On ne parle plus jamais de Raymonde Vincent, sauf dans le numéro du Vendredi 7 juin de l’Echo-La Marseillaise, le dernier quotidien encore engagé à gauche dans la région. (Supplément Culture). Faudra-t-il instituer un Prix Raymonde Vincent dans les écoles ?

Mais où trouver des écoles ?

Raymonde Vincent.

Une petite fille pauvre mais non pas misérable, qui présente l’inconvénient majeur de croire en Dieu, au lieu de croire en Microsoft !

Elle a failli être complètement oubliée, mais elle a été sauvée par la réédition du « Temps d’apprendre à vivre » par les Editions la Bouinotte. On ne doit pas la considérer comme une survivance du « bon vieux temps » mais comme un écrivain qui émet des prophéties, qui nous concernent tous. En 2013 !

Michel Pineau, qui était l’un de ses amis, me répondait, à propos de Raymonde Vincent, et comme je lui disais : « elle n’a pas fréquenté l’école » : « Heureusement ! »

Elle n’avait pas appris l’obéissance, en tout cas, et elle rappelle une scène qui se déroule sous l’occupation allemande. Elle s’adresse à un milicien qu’elle interpelle ainsi, dans le « Restaurant de la Croix Blanche » à Châteauroux :

 

« …Le feu me monta à la cervelle. : « Sale petite ordure ! » dis-je.

-Voulez-vous que je vous fasse taire ? Un coup de téléphone y suffira ». Il fit mine de se lever.

« Croyez-vous que la peur des flics m’empêchera de vous dire que vous êtes une crapule ? » criai-je. »
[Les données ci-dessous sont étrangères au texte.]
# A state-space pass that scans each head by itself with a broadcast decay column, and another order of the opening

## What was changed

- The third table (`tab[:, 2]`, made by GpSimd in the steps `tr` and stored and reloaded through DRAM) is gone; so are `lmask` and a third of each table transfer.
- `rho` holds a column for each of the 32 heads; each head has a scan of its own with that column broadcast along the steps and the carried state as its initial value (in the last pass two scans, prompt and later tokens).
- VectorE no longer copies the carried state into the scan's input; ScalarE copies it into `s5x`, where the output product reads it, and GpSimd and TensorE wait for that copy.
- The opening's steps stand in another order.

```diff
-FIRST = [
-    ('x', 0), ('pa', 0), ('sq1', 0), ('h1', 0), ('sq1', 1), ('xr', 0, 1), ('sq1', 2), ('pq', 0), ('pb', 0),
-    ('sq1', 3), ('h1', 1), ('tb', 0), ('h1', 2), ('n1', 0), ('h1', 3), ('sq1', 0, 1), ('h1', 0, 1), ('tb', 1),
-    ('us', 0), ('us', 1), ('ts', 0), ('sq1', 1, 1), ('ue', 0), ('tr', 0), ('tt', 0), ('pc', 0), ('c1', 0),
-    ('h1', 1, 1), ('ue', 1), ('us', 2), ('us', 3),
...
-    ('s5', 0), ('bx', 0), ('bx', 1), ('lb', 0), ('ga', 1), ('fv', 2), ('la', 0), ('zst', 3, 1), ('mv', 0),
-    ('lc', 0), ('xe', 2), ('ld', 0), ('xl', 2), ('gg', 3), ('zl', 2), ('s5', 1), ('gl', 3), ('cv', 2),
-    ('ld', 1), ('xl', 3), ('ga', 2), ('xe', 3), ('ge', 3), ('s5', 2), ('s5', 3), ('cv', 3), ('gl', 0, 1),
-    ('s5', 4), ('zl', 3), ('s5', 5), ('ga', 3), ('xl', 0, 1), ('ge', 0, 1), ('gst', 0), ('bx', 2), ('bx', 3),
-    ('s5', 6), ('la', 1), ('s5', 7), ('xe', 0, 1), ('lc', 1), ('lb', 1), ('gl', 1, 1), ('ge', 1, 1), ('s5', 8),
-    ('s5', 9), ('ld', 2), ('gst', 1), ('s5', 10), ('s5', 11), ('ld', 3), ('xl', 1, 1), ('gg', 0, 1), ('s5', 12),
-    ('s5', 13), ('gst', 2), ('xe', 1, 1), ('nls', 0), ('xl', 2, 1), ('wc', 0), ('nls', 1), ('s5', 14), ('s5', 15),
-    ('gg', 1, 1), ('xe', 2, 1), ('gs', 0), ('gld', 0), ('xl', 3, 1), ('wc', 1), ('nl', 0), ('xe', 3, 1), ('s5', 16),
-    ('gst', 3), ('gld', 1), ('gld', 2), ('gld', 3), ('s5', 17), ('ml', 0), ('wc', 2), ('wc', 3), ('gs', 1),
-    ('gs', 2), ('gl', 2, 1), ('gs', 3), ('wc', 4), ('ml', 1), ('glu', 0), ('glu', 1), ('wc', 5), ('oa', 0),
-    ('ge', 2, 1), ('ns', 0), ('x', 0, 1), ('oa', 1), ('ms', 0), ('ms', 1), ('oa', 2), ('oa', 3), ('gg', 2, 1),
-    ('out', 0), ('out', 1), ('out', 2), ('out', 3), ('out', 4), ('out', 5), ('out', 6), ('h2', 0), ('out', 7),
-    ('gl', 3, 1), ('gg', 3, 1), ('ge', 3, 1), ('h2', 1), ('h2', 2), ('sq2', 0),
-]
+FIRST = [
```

Question : qui est encore capable, en 2013 d’apostropher les représentants de cette nouvelle milice qui laissent dans l’errance près de 15 millions de chômeurs en France ? Qui osera apostropher ses institutions ? Ses partis soi-disant politiques et qui sont des larbins aux ordres des multinationales, comme l’étaient les ministres du Maréchal Pétain ?

Mme Delanne, communiste élue sur la liste Gateaud, proposa que la Médiathèque entière portât le nom de « Raymonde Vincent ». Elle avait raison.

Maintenant, je relis un ouvrage très perspicace, d’une intelligence exceptionnelle.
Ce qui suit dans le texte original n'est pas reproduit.